By Summer Zhen
HONG KONG, March 18 (Reuters) - FengHe Fund Management, which has assets under management (AUM) of about $9 billion, plans to open an office in Hong Kong in the second half this year to expand its geographical footprint, the Singapore-based hedge fund said on Wednesday.
The firm has leased office space in Two International Finance Centre in the Central business district and is in the process of applying for an asset management license, FengHe CEO Kwek Hyen Yong told Reuters.
The 17-year-old firm said its AUM more than doubled over the past year, bucking a trend where the industry's inflows have largely been concentrated in quant-driven and multi-manager hedge funds.
Its flagship Asia Fund, which mainly invests in stocks in Japan, South Korea and Greater China, was up 17.8% for the first two months of 2026 before falling 3.5% due to turmoil driven by the U.S.-Israeli war on Iran, leaving it up 14.2% year-to-date as of March 16, Kwek said.

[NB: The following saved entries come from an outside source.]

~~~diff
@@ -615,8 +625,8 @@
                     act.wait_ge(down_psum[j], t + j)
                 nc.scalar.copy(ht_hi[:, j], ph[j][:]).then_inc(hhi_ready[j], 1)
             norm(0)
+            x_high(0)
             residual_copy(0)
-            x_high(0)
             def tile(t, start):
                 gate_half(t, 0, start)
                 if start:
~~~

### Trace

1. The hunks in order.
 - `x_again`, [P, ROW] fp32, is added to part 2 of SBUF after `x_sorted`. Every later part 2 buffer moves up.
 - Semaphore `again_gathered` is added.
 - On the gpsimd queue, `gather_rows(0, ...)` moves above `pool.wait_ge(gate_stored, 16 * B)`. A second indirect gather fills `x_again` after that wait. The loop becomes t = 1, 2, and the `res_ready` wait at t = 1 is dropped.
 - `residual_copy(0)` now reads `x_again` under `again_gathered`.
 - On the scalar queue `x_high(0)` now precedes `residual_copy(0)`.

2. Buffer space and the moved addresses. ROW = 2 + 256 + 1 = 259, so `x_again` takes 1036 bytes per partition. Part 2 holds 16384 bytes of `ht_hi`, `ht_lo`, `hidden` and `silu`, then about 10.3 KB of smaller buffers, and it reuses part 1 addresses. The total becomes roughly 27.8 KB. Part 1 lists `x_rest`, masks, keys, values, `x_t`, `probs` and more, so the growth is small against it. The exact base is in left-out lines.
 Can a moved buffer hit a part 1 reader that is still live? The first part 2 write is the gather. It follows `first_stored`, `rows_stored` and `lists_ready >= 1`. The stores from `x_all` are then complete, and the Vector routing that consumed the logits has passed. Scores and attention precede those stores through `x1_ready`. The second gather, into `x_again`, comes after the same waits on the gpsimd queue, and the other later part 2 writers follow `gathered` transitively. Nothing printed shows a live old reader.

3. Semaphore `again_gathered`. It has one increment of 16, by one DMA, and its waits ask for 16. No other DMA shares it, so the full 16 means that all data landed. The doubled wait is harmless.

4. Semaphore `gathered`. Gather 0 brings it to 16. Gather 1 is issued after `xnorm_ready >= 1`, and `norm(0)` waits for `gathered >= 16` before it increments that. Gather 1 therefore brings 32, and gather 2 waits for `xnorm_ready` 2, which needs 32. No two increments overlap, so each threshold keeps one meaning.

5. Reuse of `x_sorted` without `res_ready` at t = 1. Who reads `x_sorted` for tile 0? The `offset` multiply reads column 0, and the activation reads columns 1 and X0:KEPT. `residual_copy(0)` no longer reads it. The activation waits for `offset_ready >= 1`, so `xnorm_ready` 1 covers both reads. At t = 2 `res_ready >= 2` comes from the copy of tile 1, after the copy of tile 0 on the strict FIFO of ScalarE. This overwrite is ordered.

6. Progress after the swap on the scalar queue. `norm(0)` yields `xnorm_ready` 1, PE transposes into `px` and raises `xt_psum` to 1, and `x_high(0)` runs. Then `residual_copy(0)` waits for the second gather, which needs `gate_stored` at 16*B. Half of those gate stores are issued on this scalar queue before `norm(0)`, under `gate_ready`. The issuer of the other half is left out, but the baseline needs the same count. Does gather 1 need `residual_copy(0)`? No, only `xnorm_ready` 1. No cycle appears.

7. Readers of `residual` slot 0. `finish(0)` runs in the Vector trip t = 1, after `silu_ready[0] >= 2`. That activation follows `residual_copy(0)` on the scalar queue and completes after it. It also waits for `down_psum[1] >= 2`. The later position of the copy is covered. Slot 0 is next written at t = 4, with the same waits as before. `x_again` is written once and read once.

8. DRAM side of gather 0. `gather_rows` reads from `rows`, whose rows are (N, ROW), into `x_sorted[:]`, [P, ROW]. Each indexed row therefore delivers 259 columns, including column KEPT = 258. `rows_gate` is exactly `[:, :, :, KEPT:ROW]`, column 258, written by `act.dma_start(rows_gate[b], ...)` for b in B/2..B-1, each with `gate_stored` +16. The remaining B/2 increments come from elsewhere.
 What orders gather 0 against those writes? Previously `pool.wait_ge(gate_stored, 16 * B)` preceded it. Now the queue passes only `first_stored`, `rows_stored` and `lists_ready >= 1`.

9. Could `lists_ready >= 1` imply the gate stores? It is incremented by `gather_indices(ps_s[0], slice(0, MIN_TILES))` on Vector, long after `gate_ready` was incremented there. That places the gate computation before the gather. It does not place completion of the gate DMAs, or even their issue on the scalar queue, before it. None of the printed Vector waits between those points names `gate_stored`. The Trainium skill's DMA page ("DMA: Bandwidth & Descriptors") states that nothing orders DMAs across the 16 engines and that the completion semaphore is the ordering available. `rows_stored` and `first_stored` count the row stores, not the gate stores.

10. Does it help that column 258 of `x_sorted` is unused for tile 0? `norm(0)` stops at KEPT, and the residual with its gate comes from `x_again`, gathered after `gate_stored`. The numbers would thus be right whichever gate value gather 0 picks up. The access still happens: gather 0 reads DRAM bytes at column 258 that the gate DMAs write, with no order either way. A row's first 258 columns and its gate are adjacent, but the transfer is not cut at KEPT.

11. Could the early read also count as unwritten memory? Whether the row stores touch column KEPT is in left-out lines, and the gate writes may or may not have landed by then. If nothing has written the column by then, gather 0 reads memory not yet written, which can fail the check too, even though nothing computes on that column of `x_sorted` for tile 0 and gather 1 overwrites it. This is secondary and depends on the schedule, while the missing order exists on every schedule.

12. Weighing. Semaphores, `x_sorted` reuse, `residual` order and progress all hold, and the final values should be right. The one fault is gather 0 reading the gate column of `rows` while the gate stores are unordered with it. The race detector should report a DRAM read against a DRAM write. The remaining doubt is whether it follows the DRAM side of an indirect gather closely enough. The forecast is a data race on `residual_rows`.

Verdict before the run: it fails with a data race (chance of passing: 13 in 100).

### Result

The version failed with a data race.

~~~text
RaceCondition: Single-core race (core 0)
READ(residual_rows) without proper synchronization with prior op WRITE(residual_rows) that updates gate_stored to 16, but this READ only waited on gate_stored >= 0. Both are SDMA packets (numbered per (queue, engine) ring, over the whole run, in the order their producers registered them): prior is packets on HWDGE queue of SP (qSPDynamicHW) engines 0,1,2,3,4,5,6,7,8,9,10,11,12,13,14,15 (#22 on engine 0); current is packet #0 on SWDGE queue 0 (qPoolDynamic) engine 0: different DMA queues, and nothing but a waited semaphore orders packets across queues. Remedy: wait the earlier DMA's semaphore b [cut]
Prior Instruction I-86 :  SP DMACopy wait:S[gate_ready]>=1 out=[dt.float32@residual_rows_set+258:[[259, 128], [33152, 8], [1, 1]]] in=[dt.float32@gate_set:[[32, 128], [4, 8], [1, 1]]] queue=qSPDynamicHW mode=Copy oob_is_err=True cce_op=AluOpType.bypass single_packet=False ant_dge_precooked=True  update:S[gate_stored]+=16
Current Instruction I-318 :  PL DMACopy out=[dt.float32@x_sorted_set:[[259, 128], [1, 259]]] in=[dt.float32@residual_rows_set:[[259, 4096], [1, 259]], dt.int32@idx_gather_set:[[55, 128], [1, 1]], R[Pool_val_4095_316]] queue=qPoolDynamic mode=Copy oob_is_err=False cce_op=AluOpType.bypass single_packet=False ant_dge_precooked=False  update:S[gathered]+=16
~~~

The fund was up 27.3% in 2025 after gaining 10.3% in 2024.
A number of hedge funds and trading firms have stepped up their presence in Hong Kong over the past year, attracted by its deep pools of investment talent and a market recovery.
Last year, U.S. trading firm Jane Street said it planned to rapidly expand its Hong Kong office space, while large multi-manager fund Point72 Asset Management has been growing its operations in the city.
FengHe also has a representative office in Tokyo. But the firm said its expansion is more about talent and driven less by market conditions.
"As we continue to hire across Asia, we aim to provide greater flexibility to our existing team members and new joiners who prefer to be based in their chosen cities," said Kwek, who has been with the fund since 2011.
The firm will start with a "small core team" in Hong Kong and may increase headcount in the coming years, he said.
FengHe was co-founded in 2009 by veteran investor Matt Hu and Wu Jiong, an angel investor and former chief technology officer at Alibaba Group 9988.HK.